Sci. Signal., 20 March 2012
Biochemistry Copper as a Kinase Cofactor
Annalisa M. VanHook
Science Signaling, AAAS, Washington, DC 20005, USA
Copper is a catalytic and structural cofactor for many proteins, and it has been implicated in growth factor signaling and cell proliferation. Turski et al. report that copper promotes mitogen-activated protein kinase (MAPK) signaling downstream of Ras activation by growth factors. Reducing the abundance of the high-affinity copper transporter Ctr1 with double-stranded RNA (dsRNA) in the fruit fly prothoracic gland, which controls body size, resulted in pupae and adults that were smaller than wild-type animals, similarly to expression of a dominant-negative form of Ras. dsRNA-mediated knockdown of Ctr1 rescued phenotypes caused by expression of constitutively active Ras, and experiments in cultured cells revealed that copper and the copper transporting activity of Ctr1 were required for maximal phosphorylation of ERK (a MAPK) in response to insulin, which activates the MAPK cascade through Ras. In Ctr1-deficient cultured mouse embryo fibroblasts (MEFs), phosphorylation of ERK1 and ERK2 (ERK1/2) in response to insulin stimulation was greatly reduced but was partially restored by incubating the cells with copper before insulin stimulation. Copper was also required for maximal ERK1/2 phosphorylation in MEFs downstream of Ras activation by a recombinant human fibroblast growth factor (FGF). In vitro experiments with purified proteins indicated that MEK1 (a MAPKK) bound to copper with high affinity and that copper enhanced MEK1-mediated phosphorylation of ERK1/2. Coimmunoprecipitation of endogenous MEK1 and ERK1/2 from MEFs was reduced in Ctr1-deficient MEFs, suggesting that copper promoted MEK1 binding to ERK1/2. Protein extracts from the hearts of mice lacking cardiac Ctr1 exhibited copper deficiency, decreased ERK1/2 phosphorylation, and increased MEK1 phosphorylation compared to the hearts of wild-type mice. Thus, copper binding by MEK1 is important for optimal phosphorylation of ERK in response to growth factor signaling through Ras, perhaps by inducing or stabilizing a conformation that promotes the association with or catalytic activity toward ERK.
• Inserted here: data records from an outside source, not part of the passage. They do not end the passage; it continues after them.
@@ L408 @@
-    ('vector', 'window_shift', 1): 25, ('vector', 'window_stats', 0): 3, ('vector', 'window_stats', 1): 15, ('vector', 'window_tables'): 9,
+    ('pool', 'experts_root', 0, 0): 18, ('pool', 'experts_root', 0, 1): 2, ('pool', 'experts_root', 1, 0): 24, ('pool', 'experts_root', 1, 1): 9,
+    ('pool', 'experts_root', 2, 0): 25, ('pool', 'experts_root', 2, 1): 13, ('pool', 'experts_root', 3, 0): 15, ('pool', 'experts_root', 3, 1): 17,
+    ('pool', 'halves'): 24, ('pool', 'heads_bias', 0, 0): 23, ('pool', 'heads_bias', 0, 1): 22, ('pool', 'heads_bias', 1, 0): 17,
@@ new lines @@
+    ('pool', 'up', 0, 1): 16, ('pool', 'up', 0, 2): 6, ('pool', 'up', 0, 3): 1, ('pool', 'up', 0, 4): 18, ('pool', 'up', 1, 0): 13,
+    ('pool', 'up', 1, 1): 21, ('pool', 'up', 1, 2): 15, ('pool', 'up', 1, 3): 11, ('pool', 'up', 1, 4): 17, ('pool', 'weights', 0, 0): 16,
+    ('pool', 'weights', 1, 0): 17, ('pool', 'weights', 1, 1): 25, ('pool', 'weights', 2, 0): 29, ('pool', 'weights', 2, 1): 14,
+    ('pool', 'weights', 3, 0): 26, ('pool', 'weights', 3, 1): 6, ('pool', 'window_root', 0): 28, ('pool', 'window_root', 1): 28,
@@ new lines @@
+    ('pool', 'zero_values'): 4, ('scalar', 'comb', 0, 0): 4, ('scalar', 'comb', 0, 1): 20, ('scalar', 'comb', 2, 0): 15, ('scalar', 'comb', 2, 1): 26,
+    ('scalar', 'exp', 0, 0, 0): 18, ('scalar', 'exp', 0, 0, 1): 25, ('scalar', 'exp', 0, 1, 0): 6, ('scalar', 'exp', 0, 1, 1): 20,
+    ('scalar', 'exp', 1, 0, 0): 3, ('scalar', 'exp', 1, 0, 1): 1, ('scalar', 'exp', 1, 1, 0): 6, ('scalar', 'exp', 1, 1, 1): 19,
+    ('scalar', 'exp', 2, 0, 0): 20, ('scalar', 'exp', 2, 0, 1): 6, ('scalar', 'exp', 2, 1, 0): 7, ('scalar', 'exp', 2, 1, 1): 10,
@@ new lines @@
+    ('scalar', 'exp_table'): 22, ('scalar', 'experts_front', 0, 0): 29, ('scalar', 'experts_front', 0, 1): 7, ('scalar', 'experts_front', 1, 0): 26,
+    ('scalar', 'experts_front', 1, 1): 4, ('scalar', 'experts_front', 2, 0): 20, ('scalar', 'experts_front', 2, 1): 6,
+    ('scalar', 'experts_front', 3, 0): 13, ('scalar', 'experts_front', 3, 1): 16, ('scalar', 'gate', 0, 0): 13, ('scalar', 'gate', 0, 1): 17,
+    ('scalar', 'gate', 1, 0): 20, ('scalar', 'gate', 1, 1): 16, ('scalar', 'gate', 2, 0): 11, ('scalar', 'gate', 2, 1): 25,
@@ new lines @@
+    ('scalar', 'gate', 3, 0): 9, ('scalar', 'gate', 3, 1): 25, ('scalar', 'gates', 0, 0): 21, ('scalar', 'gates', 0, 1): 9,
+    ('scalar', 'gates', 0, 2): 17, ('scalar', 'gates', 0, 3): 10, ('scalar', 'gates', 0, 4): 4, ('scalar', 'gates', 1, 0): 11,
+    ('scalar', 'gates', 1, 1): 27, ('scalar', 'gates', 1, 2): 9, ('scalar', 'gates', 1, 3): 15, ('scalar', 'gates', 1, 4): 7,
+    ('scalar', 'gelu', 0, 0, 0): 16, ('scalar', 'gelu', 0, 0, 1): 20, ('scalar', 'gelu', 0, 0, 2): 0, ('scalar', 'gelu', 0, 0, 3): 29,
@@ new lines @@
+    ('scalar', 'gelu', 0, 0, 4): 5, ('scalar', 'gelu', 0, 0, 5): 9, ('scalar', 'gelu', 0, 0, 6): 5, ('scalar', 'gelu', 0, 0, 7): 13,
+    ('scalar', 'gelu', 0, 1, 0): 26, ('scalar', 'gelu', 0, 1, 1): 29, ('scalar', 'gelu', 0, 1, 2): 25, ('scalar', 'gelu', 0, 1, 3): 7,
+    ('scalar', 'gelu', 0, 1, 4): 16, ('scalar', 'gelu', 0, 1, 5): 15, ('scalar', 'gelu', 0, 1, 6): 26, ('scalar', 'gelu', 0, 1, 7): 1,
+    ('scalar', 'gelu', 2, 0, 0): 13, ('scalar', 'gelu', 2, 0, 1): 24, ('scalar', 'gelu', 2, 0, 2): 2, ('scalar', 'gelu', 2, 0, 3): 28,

M. L. Turski, D. C. Brady, H. J. Kim, B.-E. Kim, Y. Nose, C. M. Counter, D. R. Winge, D. J. Thiele, A novel role for copper in Ras/mitogen-activated protein kinase signaling. Mol. Cell Biol. 32, 1284–1295 (2012). [Abstract] [Full Text]
Citation: A. M. VanHook, Copper as a Kinase Cofactor. Sci. Signal. 5, ec84 (2012).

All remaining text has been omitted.